◆[院内だより2月号] 〜患者様の健康のために〜
 ◇院長より

「風邪(かぜ)」の季節真っ盛りですね。当院もただの風邪かな思われるような患者さんも多く来院されていますが、中には長引く鼻汁を訴える人に鼻のレントゲンを撮ってみると急性副鼻腔炎(ちくのうしょう)だったり、あるいは風邪が続いていると思ったら実は花粉症に移行していたり、小児では知らぬ間に中耳炎になっていた場合もありました。

ところで「風邪」と「インフルエンザ」の違いは何でしょう? 「どちらもウィルスが原因」・・・正しい! 「インフルエンザは風邪のひどいものである」・・・まあ正しいが少し違います。この(少し違う)点が重要ですので、今日はその点についてお話ししましょう。

(原因ウィルス)風邪はライノウィルス、パラインフルエンザウィルス、アデノウィルスなどが原因なのに対して、インフルエンザはインフルエンザウィルスA、 B、およびCが原因です。

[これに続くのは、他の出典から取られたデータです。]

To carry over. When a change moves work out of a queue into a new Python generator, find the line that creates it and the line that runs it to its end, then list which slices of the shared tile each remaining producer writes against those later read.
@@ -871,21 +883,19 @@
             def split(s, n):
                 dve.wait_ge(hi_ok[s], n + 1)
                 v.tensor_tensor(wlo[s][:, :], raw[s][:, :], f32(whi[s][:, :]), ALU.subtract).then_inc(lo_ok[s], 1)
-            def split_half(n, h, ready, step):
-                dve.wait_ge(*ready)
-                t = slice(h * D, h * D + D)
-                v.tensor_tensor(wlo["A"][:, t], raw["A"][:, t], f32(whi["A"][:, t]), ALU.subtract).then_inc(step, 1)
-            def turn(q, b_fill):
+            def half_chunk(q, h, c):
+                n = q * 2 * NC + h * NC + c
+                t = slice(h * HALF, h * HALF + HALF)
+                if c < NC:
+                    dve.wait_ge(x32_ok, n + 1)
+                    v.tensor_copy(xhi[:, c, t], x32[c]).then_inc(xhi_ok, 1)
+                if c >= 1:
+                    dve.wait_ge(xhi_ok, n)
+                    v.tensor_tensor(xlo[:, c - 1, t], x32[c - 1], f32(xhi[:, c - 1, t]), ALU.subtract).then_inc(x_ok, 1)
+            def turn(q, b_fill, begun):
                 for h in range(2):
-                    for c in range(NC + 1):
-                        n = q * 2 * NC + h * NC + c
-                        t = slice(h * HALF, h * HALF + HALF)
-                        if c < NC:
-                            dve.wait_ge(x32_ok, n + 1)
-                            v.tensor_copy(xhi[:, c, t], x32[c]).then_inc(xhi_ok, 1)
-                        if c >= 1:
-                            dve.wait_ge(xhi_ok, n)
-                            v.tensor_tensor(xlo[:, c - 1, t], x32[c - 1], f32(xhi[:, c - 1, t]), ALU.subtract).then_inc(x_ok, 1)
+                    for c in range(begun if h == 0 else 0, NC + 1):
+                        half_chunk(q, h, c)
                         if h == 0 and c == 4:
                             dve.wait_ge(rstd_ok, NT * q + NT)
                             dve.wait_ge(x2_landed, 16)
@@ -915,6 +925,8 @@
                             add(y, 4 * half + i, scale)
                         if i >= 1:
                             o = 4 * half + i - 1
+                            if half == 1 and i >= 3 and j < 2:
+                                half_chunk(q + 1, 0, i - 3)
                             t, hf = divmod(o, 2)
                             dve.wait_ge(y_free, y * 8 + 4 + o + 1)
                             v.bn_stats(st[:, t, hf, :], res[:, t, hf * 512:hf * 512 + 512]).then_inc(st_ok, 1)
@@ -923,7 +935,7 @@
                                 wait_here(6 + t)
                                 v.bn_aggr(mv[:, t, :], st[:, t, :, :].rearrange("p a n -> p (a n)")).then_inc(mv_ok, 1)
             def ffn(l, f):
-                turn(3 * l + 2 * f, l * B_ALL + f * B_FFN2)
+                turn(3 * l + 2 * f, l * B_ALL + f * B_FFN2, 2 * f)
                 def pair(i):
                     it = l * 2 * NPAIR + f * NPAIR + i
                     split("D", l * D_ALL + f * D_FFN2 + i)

(症状・経過)風邪は、発熱(38℃)あるいは無熱、倦怠感などあるものの通常軽く、2−3日で回復し、大事に至ることはまずありません。しかし弱いウィルスですから免疫力の獲得も弱く再罹患することがあります。インフルエンザは、症状は「風邪」とは比較にならぬ程重く、発熱は39−40℃、強い全身倦怠感、頭痛、関節・筋肉痛などが1週間近く続きます。抵抗力の弱いお年寄りでは肺炎を起こし更には細菌の合併感染で死に至る場合も珍しくありません。特にインフルエンザA型は悪者で人と動物の間で感染が行き来しているうちに、ほぼ10年の周期で姿・形に突然変異を生じ「新しいA型」として大流行・・・スペイン風邪・香港風邪など・・・を引き起こします。一度かかれば免疫は強く残るのですが、上に述べた如く新しい形に生まれ変われば役に立ちません。B型はA型に比べればやや軽く、C型は更に軽く済むのが通常ですが風邪よりはやはり症状は重いのです。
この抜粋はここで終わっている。